TODO must draw a mock diagram for how I imagine this PR's trivial test case would look as an interactive user experience.
TODO none of this works with optional or rest args yet. I had a plan going in, but part way through doing this I realized that plan for unworkable. This isn't ready for prime time until we figure that out. But we can do lots of UI experiments before then.
TODO the names
proseCall,proseCallWhen,proseReturnsare too long for the way we imagine these will be used. We need to bikeshed.We need to see how well the
proseCallfunction composes withEfor expressing async sends with similar mixed prose.I acknowledge that this experiment resembles many previous PL experiments that did not turn out well. In some ways, it resembles the spirit of COBOL. (@kriskowal also raises AppleScript.) I don't have any strong reason to believe this one will be better.

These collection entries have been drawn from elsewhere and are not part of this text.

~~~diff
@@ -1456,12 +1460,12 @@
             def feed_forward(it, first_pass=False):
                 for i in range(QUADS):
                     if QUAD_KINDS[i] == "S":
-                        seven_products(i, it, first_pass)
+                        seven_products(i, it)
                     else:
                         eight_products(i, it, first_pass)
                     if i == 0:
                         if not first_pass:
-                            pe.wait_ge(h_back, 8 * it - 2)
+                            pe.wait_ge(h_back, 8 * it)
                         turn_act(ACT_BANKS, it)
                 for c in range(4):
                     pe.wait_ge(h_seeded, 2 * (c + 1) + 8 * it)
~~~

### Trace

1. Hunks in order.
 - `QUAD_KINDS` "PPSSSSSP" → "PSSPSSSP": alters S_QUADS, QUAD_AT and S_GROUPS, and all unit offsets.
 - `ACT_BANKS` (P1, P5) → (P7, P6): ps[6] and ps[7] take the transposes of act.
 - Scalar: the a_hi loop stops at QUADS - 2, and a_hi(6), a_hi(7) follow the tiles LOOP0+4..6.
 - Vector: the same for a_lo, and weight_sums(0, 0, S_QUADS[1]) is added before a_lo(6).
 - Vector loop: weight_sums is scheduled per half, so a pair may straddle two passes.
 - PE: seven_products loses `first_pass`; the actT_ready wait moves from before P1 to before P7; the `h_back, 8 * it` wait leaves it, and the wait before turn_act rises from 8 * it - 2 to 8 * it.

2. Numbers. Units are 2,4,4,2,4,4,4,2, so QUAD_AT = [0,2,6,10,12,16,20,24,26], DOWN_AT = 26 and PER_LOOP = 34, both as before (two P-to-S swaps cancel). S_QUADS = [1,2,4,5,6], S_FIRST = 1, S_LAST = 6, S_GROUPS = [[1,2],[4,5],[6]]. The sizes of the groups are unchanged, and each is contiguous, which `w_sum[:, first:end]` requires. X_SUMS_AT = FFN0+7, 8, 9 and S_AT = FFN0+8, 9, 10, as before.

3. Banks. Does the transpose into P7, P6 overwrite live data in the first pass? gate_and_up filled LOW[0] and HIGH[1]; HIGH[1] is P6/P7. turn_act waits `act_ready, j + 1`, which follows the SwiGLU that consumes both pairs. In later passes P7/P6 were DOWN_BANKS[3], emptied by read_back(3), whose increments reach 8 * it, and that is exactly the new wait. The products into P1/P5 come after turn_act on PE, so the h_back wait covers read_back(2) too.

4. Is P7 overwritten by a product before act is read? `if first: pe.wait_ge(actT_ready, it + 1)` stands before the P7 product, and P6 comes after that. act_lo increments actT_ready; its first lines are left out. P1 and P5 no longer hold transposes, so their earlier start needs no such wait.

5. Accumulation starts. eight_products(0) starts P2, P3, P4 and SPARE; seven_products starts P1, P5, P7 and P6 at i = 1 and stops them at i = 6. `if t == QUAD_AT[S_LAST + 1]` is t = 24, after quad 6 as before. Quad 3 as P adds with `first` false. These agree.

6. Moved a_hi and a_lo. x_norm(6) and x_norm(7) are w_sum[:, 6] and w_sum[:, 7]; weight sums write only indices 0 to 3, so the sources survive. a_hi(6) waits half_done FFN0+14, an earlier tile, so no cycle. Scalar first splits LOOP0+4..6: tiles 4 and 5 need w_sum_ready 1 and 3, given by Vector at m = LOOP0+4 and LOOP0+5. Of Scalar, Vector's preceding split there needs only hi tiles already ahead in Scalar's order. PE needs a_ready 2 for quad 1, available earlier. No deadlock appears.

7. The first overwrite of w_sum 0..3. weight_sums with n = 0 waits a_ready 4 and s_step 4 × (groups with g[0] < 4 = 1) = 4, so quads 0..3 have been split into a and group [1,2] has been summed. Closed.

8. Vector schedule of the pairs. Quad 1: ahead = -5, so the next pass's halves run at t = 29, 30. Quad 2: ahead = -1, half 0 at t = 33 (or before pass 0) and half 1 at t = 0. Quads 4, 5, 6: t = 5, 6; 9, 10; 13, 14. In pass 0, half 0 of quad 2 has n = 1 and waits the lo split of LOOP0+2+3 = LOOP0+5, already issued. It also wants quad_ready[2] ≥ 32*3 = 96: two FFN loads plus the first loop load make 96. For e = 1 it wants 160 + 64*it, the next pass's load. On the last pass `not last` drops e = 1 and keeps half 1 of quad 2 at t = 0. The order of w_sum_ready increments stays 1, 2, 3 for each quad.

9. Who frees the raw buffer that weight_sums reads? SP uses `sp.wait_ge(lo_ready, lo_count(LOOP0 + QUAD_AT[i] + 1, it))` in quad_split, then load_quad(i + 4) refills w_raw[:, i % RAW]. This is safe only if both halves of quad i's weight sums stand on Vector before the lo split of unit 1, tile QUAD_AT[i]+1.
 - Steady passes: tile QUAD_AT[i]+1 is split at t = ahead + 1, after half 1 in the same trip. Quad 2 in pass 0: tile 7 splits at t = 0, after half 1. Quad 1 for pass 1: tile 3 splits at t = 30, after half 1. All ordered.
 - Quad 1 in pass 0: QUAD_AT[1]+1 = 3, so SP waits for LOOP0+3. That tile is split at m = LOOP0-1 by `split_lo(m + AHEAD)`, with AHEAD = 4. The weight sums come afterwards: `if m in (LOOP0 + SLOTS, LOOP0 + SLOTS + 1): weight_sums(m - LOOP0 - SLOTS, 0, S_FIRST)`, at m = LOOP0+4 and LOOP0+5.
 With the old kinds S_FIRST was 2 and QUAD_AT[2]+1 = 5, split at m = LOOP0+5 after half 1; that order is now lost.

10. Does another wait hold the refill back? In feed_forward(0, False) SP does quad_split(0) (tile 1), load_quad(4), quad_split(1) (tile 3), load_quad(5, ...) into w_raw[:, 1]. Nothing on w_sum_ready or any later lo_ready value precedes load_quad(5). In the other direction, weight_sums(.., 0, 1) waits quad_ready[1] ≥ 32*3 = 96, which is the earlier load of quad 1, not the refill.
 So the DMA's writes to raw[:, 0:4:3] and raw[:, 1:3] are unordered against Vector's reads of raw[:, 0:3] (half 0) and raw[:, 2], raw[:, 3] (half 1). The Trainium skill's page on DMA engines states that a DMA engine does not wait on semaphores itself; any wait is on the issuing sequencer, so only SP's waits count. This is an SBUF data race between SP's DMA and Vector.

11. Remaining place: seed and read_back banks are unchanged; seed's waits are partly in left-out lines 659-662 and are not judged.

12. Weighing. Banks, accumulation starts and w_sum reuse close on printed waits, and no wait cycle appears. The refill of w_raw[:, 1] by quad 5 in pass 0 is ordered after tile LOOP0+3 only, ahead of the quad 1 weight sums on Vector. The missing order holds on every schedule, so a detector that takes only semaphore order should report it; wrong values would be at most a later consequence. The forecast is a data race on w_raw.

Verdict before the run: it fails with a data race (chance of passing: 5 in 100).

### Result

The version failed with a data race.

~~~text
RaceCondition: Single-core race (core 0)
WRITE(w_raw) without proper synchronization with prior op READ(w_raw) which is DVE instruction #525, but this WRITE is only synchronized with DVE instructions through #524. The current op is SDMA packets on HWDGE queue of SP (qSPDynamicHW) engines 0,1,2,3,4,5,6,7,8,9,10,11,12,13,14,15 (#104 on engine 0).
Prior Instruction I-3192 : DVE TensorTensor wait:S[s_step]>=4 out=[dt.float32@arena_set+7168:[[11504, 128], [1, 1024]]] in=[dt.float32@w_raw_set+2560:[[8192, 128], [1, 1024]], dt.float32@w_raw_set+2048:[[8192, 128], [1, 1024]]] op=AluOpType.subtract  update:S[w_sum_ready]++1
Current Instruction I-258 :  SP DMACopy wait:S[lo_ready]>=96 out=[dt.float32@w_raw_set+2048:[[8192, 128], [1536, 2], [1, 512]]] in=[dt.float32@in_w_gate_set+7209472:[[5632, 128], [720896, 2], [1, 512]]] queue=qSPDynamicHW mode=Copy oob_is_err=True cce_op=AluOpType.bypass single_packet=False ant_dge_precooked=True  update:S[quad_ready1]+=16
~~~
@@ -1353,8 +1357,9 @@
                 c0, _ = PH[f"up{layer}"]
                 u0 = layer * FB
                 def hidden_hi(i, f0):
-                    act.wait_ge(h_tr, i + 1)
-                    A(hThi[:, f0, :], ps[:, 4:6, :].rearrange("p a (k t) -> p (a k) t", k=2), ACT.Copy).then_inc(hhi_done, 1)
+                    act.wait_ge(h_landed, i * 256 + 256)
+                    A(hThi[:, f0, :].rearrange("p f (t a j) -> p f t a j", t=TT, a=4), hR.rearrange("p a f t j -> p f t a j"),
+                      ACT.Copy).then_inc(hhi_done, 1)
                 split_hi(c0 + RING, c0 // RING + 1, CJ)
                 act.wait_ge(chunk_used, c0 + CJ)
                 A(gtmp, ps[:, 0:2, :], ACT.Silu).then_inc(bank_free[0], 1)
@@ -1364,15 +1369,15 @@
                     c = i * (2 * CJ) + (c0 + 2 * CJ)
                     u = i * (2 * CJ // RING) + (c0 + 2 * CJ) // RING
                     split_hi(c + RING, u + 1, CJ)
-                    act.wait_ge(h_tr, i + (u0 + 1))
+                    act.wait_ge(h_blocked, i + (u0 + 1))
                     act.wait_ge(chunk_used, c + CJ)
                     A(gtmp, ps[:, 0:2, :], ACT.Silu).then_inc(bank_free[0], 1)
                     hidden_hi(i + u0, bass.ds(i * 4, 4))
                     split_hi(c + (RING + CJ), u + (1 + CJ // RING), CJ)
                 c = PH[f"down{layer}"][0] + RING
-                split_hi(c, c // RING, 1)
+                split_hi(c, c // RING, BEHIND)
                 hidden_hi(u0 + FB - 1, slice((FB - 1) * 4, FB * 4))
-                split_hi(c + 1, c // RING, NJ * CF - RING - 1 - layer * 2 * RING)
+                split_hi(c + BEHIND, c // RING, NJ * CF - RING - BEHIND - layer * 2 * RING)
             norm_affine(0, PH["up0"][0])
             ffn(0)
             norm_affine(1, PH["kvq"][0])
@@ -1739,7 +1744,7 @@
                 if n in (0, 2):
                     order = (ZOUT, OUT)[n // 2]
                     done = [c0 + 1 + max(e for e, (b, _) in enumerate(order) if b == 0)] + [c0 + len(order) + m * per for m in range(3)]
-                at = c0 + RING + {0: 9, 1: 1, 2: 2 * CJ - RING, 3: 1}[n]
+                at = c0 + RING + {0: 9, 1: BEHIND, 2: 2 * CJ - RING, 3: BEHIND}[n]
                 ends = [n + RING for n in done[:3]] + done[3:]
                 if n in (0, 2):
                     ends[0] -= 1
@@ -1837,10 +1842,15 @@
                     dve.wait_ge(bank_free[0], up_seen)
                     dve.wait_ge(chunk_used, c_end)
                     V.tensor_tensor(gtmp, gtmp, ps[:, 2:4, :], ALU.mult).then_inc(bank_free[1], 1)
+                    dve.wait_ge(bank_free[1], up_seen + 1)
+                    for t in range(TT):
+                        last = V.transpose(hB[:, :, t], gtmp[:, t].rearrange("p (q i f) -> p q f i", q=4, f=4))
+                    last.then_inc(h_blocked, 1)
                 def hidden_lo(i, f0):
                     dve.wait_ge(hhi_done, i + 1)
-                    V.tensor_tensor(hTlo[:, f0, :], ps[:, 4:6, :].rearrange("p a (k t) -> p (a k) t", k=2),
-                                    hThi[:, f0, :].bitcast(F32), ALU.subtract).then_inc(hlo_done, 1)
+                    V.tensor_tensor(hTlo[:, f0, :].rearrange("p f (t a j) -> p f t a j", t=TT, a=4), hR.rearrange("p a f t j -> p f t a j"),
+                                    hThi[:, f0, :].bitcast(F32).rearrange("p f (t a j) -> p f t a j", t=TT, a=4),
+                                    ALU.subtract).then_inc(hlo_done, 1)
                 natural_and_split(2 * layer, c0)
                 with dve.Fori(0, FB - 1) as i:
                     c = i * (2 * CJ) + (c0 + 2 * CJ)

We'll see.
@kriskowal and I did talk about how the card language that appears in the UI may not be Hardened JS itself, but rather @dckc 's scratch-like interactive Jessie experience + a new block for a petname where a lexical variable name may normally appear. (@dckc , please insert a link here.) It is important that the normal experience is for the cards to be reliably interpretable by experienced people who do not consider themselves programmers, so they gain reliable security benefits they understand. I think scratch-Jessie can be used well in this way for the typical card. Perhaps all we need is @dckc 's scratch Justin? These scratch expressions then translate to Hardened JS expression code for those template substitution holes at the code level.
Security Considerations
Complicated. Whenever natural language prose appears, there is always the hazard that it might be interpreted differently by different participants, leading to dangerous misunderstandings. As LLMs get more reliable, misunderstanding disasters may become rare enough that users become complacent, making the problem worse. At least the card-vs-non-card-prose distinction gives user a consistent clue about what is reliable, independent of whether their counterparty is human, LLM, or a simple exo. This at least makes it possible for users to operate in a secure manner they understand.
Scaling Considerations
Minor. The guards become larger because they carry these prose templates. Calls expressed with mixed prose have to do a bit of surgery to turn a mixed-prose-call into a regular exo call. Certainly as a per-human user interface mechanism, all these costs are trivial. I don't think there's a scaling problem lurking here.
Documentation Considerations
OMG
Testing Considerations
This PR includes rudimentary tests of the mechanism. IMO enough for their current POC stage of development. Because prose must always be considered unreliable, tests should not be written using these mechanisms, except for code testing these mechanisms or the user experience it enables.
Compatibility Considerations
Very little compat concerns. I had to add two optional properties to method guards, and adjust two
t.deepEqualtests testing the contents of method guards. Because the presence of these properties is optional, method guards from earlier versions of endo will work fine here. And generally vice versa, aside fromt.deepEqual-like tests. FWIW, these two tests were easy to adjust and nothing else broke.Upgrade Considerations
I think none. But this is always trickier to reason about than we expect. If you think of something, please raise it here.